En gros, tout ce que nous voyons dans les grands reportages internationaux de notre époque, c’est la montée d’un monde multipolaire se heurtant de plein fouet à un empire qui a épousé la conviction que la domination unipolaire doit être conservée à tout prix, même si cela signifie flirter avec la possibilité d’une troisième guerre mondiale très rapide et radioactive.

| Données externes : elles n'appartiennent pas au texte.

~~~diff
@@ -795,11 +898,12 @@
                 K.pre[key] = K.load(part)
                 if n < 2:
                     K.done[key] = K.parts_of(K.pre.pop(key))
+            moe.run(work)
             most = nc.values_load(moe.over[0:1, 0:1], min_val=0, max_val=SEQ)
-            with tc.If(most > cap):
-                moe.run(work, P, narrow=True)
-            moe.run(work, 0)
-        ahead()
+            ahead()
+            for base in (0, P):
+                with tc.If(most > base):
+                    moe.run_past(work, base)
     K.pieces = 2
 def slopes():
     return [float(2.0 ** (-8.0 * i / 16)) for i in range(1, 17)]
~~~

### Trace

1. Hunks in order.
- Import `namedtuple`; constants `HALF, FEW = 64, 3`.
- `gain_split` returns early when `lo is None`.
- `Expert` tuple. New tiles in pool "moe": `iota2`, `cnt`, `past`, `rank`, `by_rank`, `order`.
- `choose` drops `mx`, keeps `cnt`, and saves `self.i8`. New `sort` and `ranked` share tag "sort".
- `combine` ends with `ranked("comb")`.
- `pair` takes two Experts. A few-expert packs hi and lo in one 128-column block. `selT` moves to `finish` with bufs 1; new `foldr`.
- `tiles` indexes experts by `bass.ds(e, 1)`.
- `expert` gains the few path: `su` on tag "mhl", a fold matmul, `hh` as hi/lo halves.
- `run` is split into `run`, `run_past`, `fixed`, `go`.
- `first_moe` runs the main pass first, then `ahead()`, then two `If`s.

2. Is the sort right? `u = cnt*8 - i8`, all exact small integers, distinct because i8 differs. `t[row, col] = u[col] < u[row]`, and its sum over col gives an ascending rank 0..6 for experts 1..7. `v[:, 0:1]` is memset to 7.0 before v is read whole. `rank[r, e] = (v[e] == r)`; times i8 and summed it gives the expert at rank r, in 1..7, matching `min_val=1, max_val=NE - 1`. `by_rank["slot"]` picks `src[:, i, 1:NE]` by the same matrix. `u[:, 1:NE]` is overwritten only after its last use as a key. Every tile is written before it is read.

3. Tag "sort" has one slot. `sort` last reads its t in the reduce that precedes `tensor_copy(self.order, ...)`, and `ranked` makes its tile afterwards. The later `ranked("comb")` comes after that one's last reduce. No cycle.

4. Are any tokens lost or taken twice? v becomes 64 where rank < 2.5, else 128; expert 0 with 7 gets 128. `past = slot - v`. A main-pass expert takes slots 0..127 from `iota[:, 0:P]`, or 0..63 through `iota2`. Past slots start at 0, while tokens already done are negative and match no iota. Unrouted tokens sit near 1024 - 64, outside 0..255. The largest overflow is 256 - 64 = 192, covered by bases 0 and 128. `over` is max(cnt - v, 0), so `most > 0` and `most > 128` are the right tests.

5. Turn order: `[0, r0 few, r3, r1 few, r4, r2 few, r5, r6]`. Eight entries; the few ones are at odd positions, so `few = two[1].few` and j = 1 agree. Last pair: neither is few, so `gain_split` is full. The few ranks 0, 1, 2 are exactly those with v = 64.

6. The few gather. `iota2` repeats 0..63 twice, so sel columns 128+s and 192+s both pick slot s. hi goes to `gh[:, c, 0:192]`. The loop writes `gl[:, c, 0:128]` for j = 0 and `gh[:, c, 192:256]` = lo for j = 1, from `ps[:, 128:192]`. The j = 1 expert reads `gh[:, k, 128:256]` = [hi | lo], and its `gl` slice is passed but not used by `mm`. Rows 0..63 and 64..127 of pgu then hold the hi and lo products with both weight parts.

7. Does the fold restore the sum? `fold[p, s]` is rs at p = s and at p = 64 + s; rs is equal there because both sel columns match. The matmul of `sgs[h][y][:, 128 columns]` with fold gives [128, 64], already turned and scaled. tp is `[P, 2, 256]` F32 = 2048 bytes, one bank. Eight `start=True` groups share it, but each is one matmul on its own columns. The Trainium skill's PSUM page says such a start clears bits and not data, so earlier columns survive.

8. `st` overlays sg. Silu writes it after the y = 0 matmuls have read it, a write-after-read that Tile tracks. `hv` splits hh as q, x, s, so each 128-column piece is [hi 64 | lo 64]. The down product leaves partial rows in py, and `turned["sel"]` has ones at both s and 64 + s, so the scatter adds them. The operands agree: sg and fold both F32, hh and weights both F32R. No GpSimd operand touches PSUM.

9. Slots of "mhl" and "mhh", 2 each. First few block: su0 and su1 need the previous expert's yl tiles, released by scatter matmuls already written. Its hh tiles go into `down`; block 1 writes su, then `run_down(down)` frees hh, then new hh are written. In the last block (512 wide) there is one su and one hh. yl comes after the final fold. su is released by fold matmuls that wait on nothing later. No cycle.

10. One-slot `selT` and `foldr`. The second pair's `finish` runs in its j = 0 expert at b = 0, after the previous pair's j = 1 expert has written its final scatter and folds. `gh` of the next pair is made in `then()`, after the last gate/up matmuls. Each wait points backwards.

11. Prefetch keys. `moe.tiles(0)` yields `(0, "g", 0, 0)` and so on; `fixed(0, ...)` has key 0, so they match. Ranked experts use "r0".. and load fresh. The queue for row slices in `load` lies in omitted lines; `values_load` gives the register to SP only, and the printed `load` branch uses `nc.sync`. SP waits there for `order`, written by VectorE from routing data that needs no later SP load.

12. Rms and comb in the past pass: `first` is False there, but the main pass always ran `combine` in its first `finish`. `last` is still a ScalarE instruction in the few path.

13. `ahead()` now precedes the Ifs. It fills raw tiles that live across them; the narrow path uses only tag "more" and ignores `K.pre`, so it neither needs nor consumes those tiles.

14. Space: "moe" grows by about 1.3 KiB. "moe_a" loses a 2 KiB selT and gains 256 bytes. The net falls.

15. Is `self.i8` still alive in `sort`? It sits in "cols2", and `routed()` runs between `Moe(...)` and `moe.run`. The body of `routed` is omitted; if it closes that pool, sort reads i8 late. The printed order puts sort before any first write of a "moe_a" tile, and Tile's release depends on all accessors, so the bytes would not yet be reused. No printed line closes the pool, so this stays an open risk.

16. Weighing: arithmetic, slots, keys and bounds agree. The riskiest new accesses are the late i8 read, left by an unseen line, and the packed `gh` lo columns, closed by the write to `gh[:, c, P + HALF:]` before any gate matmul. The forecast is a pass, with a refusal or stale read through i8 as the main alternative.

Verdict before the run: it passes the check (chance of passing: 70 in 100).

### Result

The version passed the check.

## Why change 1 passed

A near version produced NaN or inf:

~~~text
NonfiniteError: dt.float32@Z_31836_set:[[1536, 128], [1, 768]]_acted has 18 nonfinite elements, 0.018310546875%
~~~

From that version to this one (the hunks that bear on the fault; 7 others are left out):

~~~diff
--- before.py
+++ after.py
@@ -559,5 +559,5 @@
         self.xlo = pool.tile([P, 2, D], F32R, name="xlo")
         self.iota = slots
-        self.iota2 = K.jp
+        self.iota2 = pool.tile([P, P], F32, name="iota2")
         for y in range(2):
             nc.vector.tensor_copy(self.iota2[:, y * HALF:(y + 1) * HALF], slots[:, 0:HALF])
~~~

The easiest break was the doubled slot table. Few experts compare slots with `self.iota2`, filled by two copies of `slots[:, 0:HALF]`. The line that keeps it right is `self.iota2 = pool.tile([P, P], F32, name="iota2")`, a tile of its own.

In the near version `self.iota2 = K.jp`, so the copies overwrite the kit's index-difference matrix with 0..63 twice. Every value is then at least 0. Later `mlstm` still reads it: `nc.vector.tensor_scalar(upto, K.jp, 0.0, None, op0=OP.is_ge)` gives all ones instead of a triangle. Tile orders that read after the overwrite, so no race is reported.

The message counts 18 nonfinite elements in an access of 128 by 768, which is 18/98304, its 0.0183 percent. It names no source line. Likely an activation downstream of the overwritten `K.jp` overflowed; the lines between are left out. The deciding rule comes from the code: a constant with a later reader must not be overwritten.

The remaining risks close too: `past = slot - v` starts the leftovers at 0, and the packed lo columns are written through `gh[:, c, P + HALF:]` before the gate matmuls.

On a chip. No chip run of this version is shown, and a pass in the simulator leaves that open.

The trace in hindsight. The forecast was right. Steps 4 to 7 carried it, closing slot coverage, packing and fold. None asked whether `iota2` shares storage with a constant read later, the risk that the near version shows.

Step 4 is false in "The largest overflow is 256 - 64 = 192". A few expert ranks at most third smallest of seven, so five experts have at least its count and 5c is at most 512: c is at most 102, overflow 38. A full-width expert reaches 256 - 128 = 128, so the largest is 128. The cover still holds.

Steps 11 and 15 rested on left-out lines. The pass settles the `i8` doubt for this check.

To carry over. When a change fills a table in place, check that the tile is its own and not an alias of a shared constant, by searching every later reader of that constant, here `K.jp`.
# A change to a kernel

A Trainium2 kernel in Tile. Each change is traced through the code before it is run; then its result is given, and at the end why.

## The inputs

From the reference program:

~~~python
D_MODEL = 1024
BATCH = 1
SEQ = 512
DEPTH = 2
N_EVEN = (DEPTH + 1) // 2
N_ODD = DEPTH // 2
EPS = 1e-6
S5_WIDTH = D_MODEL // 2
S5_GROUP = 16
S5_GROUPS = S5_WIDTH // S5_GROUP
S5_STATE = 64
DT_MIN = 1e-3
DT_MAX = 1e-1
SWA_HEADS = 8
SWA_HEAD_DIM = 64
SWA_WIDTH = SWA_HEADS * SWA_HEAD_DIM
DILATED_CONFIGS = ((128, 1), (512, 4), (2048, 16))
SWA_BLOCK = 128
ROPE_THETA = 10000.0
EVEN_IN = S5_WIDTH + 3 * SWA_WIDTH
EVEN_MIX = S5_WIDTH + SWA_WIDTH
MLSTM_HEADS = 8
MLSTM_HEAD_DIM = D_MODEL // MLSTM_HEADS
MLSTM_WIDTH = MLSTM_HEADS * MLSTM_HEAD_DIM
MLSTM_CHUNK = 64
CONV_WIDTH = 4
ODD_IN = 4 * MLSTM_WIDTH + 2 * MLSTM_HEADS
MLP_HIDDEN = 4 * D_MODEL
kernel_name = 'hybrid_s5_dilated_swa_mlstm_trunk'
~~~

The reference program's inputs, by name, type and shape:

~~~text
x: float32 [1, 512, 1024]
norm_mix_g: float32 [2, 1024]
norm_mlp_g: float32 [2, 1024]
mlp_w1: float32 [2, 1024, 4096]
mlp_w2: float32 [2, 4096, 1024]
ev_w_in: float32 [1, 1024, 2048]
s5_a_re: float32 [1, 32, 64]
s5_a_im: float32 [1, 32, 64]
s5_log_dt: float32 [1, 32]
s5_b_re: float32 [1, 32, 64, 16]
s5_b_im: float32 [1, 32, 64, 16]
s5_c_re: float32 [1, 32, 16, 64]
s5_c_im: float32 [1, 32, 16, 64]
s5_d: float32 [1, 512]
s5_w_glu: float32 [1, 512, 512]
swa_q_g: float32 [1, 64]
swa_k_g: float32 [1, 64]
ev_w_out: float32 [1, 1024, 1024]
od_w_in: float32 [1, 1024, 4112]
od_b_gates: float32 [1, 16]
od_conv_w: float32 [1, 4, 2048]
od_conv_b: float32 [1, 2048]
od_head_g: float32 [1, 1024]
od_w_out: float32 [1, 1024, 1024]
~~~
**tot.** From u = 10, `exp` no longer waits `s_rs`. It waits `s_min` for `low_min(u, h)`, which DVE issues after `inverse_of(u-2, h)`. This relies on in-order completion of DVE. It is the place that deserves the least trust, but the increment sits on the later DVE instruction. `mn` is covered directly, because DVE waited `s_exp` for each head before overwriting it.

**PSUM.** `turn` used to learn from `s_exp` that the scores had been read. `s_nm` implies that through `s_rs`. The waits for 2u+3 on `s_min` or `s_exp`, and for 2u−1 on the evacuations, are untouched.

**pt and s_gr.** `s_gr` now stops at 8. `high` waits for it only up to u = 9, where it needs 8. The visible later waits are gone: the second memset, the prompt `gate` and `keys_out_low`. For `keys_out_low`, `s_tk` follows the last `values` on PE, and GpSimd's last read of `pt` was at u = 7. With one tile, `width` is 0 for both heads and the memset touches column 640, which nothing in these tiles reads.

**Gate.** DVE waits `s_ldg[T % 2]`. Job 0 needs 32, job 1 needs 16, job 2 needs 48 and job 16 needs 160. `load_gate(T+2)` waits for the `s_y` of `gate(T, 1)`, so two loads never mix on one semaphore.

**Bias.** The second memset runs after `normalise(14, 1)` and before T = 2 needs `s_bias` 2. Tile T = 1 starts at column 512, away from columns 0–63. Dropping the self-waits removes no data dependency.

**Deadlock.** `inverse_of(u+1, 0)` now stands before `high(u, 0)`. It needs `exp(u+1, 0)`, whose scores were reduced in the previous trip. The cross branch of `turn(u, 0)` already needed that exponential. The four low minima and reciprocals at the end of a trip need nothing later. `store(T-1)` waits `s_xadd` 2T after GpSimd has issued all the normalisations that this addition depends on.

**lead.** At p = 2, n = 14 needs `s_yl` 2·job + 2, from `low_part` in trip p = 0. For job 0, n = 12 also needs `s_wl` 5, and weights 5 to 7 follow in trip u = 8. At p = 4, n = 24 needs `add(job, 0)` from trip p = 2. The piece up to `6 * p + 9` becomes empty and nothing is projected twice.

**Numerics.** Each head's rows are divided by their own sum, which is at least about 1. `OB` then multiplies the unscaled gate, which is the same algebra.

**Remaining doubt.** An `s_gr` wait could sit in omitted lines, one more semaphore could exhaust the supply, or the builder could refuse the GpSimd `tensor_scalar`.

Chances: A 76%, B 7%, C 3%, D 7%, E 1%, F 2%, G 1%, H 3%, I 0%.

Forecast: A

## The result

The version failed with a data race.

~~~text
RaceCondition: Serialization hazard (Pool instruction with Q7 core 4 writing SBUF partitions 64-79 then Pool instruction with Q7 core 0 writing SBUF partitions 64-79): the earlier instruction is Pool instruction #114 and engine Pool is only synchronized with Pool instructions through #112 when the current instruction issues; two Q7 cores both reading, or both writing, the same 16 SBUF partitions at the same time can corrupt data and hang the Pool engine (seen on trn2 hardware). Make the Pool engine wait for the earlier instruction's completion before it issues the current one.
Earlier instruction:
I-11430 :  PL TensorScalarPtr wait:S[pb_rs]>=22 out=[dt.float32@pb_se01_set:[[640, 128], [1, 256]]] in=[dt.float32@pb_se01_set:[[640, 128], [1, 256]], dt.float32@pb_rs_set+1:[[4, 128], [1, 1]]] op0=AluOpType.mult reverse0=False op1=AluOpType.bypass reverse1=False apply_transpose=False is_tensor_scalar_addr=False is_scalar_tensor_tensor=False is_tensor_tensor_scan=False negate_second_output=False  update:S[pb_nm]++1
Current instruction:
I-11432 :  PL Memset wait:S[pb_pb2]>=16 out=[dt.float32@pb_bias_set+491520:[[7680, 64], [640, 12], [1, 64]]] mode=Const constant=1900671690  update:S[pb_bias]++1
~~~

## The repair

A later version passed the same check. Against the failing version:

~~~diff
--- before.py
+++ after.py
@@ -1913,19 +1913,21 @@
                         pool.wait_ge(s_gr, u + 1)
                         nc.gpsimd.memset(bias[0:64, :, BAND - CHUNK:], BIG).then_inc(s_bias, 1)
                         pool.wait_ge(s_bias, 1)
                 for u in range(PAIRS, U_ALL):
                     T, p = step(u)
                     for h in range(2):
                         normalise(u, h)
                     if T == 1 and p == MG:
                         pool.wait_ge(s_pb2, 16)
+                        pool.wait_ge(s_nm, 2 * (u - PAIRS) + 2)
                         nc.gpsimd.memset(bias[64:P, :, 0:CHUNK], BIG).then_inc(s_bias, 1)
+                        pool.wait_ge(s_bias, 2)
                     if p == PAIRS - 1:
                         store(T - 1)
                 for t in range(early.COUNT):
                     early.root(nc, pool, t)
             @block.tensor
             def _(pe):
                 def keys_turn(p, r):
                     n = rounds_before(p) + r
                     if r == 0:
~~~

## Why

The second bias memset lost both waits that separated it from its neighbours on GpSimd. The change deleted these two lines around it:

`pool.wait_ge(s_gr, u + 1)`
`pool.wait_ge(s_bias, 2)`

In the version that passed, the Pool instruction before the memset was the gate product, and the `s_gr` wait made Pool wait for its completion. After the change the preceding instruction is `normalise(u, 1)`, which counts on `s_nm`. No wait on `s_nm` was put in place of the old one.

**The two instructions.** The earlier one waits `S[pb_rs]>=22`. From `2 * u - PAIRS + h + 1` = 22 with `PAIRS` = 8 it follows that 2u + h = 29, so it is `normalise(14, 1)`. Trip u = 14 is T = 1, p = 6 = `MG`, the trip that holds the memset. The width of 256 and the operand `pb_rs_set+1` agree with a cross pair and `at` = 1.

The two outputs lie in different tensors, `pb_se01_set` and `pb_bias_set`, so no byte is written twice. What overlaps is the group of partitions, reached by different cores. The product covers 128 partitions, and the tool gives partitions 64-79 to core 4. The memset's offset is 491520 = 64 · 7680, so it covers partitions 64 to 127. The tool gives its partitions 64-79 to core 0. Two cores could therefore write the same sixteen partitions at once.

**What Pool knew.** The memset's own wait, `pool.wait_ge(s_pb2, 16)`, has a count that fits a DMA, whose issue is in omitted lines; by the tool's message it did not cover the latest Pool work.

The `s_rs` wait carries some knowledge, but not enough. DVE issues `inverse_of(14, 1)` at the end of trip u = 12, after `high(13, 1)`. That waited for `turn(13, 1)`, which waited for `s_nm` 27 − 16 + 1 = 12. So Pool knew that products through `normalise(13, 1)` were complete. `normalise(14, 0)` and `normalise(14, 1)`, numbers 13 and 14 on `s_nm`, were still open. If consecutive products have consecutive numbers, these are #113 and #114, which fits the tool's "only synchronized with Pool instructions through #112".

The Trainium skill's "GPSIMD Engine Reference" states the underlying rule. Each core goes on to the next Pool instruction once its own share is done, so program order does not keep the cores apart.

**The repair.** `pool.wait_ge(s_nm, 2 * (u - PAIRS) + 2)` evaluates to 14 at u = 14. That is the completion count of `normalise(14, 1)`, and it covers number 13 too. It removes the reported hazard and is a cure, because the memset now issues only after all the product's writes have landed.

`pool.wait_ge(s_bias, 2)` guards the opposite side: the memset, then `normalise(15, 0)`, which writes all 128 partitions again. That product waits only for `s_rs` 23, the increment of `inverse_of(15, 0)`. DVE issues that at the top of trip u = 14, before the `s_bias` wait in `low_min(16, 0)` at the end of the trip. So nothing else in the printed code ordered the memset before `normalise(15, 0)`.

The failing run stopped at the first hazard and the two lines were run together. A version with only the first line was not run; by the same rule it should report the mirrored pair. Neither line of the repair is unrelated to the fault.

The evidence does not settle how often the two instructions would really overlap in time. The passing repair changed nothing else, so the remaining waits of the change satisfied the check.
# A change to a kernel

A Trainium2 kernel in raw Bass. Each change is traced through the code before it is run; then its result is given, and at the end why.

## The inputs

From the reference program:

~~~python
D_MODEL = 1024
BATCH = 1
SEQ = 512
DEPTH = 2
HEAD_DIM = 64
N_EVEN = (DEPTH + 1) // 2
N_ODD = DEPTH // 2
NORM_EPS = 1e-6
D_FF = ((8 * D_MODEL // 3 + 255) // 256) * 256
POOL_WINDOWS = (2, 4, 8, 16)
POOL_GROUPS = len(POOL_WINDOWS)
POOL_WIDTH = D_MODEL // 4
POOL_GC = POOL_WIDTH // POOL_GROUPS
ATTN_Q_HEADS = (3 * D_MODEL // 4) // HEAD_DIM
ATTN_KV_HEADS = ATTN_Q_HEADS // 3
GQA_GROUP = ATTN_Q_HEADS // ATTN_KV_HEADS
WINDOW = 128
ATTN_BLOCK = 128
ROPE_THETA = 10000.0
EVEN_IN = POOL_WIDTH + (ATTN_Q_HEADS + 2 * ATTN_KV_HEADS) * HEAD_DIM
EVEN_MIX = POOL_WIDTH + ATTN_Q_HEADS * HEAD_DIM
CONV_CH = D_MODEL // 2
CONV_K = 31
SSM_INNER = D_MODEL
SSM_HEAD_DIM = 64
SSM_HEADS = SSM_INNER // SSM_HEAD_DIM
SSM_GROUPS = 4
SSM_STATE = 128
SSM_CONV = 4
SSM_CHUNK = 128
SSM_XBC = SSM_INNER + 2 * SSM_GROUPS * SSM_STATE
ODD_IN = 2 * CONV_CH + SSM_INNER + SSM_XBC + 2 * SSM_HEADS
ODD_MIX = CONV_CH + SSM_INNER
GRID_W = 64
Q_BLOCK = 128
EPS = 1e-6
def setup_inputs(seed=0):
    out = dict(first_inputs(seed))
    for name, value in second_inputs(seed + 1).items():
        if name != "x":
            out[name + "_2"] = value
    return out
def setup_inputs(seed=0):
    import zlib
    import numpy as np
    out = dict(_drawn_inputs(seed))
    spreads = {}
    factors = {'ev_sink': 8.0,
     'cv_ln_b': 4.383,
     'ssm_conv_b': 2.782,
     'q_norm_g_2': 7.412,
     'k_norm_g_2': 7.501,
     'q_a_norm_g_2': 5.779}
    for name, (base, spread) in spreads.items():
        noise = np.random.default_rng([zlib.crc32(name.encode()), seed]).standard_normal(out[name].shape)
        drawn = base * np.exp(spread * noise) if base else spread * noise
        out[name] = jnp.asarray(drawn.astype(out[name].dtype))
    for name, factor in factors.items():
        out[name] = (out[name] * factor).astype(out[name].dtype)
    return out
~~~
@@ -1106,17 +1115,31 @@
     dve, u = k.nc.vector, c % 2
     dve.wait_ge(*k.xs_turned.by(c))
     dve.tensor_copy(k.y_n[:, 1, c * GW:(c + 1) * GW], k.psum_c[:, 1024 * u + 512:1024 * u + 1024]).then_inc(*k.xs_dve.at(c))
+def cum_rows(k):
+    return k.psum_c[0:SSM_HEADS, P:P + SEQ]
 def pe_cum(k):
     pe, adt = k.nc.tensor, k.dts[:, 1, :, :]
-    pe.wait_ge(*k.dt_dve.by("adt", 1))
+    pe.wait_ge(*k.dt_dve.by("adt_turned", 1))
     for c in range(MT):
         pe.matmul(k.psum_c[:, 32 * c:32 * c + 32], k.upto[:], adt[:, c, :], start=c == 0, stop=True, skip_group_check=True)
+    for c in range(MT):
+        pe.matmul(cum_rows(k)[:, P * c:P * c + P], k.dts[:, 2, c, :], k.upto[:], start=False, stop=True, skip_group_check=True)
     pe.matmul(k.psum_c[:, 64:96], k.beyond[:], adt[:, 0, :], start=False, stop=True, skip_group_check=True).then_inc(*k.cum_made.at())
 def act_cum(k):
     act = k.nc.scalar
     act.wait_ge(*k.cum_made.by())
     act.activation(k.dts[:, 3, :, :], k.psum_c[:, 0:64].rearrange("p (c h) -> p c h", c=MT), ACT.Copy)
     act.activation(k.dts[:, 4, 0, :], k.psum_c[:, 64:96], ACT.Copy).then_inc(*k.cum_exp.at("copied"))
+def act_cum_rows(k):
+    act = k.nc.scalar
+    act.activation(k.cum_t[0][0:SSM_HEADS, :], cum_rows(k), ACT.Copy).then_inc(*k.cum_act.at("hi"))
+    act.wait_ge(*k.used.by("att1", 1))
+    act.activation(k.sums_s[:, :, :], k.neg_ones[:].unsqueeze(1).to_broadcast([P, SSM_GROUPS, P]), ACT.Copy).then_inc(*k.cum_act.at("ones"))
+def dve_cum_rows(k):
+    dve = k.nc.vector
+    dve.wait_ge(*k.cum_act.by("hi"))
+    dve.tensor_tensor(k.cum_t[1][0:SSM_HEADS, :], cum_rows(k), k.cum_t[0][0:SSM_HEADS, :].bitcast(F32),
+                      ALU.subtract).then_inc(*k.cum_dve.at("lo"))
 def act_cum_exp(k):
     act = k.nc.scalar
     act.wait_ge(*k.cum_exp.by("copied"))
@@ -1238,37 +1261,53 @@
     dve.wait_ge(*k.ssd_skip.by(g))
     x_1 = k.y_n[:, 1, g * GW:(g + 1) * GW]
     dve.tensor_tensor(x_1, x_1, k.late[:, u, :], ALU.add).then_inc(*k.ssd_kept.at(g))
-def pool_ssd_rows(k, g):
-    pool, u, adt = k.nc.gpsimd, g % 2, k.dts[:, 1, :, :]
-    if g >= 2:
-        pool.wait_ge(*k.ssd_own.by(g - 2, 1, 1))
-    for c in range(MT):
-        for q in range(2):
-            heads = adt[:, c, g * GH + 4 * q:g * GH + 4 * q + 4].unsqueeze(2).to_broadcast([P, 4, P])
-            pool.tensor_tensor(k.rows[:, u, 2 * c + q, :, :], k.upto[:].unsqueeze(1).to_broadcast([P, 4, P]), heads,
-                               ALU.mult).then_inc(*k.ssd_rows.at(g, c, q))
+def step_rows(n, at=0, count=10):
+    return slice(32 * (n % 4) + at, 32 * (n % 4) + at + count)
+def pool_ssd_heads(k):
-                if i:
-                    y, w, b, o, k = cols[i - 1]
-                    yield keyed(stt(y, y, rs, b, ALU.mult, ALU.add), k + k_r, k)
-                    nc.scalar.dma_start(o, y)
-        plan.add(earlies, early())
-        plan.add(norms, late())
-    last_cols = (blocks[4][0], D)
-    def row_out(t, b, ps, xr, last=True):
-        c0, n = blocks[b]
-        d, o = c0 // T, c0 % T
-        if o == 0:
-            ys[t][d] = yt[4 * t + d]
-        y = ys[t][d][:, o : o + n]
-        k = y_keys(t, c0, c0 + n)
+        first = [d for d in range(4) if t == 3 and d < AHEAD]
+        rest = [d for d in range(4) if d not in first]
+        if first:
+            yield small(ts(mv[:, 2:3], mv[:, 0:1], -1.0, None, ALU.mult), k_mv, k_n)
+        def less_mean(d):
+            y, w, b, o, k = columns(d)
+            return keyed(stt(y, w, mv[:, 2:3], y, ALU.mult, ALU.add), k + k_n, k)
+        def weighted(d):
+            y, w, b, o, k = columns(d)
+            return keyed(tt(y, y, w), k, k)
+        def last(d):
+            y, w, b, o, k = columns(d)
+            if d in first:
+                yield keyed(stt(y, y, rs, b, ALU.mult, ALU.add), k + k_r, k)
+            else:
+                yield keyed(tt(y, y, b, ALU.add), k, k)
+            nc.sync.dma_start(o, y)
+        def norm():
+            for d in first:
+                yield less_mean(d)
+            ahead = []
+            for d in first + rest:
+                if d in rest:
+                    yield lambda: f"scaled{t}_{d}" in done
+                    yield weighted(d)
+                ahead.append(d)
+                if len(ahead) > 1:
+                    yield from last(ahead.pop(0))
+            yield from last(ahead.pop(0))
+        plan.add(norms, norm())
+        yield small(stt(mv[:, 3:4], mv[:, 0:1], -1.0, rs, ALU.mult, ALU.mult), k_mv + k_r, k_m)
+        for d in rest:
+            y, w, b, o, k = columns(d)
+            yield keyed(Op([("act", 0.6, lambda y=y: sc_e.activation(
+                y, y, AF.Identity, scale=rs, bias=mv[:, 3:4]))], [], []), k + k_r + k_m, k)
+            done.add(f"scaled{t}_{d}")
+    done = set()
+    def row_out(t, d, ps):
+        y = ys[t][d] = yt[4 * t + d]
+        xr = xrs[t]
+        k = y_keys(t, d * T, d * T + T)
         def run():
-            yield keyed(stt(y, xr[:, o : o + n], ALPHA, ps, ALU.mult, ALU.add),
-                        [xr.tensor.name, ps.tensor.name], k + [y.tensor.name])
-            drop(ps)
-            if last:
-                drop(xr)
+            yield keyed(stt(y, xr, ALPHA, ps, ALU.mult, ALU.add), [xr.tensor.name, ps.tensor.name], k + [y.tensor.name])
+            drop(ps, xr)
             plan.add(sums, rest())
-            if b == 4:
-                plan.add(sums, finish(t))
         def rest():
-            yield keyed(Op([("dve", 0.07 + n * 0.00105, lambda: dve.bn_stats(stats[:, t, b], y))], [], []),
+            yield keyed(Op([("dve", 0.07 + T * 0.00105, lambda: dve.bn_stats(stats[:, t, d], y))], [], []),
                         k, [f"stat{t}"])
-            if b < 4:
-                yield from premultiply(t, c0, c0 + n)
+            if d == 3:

C’est la dernière carte de l’hégémonie américaine. Son dernier effort pour s’assurer le contrôle avant de perdre définitivement toute chance de l’obtenir. De nombreux experts anti-impérialistes que je lis régulièrement semblent assez confiants quant à l’échec de cet effort, alors que je pense personnellement que ces prévisions sont peut-être un peu prématurées. La façon dont les pièces d’échecs se déplacent donne l’impression qu’un plan a été mis en place, et je ne pense pas qu’ils orchestreraient ce plan s’ils ne pensaient pas qu’il a une chance de réussir.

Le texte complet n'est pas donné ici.